= Gul Muhammad Khatri =

Pakistani artist, painter and writer

Gul Muhammad Khatri (1919–1979) was an artist, painter and writer living in Karachi, Pakistan. He produced art works in the form of portraits, landscape art, and calligraphic illustrations of Sufi poetry (especially poetry of Shah Abdul Latif Bhitai). He also did commercial art work in the form of poster design, glass painting, sign board, textile design, theatrical design, cinema posters, tile design as well as Sindhi, Urdu, Hindi, Gujarati and English calligraphy.

Khatri was also a prolific writer, authoring many articles and essays on Pakistani and Indus art and literature in Sindhi and Urdu languages, which were published in different newspapers and periodicals. Due to his lifelong interest in the art of the Indus Valley, he was known as Mussawar-e-Latif and Founder of the Indus Art.

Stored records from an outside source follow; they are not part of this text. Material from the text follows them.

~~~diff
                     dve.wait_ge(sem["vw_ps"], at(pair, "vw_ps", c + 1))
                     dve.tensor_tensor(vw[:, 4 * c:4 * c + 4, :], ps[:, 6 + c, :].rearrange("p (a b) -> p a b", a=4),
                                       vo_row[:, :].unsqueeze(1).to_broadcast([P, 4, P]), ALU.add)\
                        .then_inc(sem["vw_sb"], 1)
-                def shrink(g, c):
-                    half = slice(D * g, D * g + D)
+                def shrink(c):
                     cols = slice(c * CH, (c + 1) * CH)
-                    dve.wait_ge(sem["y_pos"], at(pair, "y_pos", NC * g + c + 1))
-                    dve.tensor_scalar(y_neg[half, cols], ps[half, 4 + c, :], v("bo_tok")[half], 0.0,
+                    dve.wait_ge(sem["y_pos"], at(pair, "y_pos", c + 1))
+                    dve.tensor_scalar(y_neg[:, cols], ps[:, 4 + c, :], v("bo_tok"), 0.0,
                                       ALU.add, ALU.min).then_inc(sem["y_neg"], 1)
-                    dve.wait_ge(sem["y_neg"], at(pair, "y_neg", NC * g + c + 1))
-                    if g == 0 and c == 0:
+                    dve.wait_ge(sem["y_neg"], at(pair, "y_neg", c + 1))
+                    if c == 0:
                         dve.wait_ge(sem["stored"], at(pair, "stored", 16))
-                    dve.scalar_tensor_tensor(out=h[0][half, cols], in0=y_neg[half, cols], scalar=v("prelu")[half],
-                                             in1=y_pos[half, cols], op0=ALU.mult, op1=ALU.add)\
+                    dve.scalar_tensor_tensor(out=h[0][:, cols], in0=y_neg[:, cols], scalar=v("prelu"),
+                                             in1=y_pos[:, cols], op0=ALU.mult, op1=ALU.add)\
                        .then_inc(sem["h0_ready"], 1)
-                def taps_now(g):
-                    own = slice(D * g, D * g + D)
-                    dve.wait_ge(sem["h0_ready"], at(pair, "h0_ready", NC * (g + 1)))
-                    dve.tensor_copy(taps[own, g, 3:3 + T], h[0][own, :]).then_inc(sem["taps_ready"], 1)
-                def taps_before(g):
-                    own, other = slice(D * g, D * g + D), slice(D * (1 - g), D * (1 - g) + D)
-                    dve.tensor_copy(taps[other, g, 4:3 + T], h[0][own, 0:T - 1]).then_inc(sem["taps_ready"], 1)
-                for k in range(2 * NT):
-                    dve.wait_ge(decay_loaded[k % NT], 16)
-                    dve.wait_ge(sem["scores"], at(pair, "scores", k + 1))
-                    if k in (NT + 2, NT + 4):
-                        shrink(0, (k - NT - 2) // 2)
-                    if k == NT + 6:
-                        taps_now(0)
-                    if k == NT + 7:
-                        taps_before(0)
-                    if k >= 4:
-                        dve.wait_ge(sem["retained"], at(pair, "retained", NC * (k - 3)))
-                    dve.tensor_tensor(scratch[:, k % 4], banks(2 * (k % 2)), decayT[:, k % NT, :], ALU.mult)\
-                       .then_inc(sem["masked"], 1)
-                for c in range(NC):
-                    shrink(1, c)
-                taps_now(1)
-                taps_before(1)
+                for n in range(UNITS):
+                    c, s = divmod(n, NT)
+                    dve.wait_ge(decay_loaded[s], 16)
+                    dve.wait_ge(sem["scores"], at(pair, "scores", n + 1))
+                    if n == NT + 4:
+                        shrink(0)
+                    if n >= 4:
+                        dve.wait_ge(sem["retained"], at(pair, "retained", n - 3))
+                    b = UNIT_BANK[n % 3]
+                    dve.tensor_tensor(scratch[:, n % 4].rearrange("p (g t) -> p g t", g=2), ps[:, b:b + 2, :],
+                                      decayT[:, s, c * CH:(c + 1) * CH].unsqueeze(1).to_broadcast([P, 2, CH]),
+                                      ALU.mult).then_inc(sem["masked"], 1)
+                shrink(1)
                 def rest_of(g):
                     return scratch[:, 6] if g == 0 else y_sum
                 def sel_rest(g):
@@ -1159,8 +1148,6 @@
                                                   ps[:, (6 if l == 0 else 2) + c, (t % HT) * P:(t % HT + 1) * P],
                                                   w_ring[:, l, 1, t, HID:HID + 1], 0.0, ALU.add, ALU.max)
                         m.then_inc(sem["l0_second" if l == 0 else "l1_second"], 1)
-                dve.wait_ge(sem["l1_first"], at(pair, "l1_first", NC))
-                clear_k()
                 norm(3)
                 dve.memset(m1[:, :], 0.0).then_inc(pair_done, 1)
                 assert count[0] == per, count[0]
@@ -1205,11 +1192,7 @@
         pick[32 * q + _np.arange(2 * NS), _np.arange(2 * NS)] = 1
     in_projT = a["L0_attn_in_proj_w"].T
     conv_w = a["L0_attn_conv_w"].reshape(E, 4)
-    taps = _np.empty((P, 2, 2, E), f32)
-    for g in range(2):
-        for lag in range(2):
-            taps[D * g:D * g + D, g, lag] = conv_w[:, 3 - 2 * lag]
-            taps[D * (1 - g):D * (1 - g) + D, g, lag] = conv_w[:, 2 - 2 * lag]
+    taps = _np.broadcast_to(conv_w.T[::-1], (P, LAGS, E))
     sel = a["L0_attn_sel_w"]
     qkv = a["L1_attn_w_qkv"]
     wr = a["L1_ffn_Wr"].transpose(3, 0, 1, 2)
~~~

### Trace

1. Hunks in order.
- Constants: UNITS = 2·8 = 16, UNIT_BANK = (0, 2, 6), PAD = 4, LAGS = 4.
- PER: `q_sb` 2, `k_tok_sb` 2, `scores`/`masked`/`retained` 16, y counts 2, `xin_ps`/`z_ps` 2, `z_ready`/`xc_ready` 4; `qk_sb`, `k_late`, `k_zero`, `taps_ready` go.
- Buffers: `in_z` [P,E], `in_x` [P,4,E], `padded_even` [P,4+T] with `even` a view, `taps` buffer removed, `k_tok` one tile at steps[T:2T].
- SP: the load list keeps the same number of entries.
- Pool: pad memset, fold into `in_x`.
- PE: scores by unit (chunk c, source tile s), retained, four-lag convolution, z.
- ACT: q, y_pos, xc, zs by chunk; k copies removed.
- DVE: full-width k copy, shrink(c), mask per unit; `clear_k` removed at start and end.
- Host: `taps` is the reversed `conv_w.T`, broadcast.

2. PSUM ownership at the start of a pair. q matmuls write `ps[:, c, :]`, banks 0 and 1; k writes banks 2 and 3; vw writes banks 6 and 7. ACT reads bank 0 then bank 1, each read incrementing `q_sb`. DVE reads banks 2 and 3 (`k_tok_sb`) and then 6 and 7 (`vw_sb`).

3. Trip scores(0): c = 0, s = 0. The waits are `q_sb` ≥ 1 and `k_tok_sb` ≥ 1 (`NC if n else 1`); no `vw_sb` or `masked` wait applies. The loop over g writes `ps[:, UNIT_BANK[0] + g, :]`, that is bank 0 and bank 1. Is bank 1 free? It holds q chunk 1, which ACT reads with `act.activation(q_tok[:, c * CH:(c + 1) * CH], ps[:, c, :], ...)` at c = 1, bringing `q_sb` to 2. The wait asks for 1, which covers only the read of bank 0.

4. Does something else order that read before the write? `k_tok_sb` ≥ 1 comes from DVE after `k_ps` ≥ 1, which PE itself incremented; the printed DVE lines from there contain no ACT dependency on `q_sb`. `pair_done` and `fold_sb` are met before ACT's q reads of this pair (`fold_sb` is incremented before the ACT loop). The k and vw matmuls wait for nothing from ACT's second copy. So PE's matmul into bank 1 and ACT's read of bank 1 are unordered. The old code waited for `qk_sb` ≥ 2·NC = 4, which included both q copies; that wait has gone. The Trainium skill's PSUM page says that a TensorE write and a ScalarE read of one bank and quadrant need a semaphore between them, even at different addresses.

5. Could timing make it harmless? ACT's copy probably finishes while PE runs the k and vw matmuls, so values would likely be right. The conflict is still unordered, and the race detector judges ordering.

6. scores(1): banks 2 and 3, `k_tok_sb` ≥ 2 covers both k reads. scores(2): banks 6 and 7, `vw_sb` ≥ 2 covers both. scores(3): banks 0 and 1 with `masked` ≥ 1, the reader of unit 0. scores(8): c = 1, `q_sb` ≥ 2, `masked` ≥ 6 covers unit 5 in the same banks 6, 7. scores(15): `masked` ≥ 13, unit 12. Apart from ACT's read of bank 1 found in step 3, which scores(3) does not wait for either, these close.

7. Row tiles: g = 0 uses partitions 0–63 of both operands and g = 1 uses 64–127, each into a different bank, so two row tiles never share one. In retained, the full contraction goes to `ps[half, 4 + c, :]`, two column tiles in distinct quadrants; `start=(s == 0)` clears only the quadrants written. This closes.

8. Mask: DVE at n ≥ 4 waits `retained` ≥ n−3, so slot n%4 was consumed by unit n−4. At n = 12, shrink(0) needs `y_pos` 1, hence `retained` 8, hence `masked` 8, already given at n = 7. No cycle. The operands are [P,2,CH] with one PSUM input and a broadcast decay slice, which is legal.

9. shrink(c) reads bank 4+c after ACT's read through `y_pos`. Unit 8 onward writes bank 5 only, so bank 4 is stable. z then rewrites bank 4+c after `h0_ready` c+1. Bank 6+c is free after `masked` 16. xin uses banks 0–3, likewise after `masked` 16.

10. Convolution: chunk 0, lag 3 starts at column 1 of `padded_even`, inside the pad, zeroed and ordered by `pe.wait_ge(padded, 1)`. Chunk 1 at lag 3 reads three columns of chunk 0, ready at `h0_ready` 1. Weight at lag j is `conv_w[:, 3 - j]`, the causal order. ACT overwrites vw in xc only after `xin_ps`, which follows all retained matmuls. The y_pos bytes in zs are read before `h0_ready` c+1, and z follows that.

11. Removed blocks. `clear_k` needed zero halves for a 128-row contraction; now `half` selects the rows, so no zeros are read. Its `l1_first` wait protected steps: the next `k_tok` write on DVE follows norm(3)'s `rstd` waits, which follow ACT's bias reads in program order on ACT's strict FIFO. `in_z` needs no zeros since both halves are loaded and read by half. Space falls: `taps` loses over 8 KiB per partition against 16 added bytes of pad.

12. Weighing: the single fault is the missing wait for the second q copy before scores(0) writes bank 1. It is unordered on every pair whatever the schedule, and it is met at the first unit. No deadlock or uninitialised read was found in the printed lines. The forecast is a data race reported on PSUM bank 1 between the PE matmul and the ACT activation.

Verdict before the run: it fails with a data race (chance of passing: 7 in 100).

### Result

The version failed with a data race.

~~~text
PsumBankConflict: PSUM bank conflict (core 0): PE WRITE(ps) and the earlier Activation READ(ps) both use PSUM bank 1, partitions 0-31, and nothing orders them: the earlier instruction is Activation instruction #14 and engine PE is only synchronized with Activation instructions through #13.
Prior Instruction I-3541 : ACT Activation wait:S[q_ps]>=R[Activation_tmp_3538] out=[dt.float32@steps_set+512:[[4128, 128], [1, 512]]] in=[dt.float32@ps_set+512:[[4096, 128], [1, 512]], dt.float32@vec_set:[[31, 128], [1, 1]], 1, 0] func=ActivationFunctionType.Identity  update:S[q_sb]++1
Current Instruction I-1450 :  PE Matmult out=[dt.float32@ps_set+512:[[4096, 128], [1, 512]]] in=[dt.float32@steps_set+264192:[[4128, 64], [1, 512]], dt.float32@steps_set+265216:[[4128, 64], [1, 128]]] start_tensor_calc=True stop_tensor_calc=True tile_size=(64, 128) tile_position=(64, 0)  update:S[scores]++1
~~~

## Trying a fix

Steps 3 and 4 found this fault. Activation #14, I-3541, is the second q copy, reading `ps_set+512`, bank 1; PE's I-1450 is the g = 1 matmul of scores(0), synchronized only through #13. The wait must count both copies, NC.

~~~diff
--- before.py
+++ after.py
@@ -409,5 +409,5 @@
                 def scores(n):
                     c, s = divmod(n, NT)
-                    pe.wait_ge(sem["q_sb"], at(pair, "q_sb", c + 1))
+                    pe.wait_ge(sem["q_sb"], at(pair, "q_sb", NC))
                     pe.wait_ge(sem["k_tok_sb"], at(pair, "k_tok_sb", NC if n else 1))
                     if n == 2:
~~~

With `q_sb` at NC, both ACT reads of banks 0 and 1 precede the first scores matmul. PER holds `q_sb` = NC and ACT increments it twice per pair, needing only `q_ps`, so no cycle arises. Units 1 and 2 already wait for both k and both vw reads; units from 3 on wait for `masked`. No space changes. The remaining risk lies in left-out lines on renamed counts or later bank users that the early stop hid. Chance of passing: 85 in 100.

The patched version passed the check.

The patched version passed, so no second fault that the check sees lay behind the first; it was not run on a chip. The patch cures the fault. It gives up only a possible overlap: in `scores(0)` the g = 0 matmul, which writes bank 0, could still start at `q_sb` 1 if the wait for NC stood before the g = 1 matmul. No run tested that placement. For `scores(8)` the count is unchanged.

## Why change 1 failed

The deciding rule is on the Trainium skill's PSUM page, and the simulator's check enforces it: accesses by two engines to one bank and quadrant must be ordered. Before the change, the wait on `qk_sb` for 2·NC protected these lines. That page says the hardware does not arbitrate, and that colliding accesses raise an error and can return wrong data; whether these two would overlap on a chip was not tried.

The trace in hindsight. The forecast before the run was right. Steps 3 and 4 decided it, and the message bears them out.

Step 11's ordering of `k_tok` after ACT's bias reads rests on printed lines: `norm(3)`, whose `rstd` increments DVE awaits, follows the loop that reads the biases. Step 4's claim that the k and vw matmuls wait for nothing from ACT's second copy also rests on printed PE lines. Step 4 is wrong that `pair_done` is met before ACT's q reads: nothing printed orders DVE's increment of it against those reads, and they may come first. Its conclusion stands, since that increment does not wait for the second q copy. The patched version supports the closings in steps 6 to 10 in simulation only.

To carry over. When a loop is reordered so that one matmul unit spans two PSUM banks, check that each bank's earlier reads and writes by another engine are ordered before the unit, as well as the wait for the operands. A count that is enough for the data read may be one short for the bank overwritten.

He learned art from his teacher Charanjit Singh Wordi under whose mentorship he studied for about 12 years.

In 1967, Khatri founded Mehran Cultural Association to develop Indus art and literature and was elected its President.

In 2010, along with other notable Sindh artists, Gul Munhammed Khatri was posthumously honoured with a special shield in acknowledgement of services to Sindh Art at a seminar organised by the Institute of Art and Design University of Sindh.

Khatri's publications include
- Shah Abdul Latif, Art Edition Part I, with translation in Urdu and English, which has been recommended by the Government of Sindh for public libraries;
- Naqoosh-e-Latif with translation in Urdu, English, Gujarati and Hindi; unpublished – manuscript was handed over to the Culture Department, Government of Sindh for publication but afterwards was reported lost.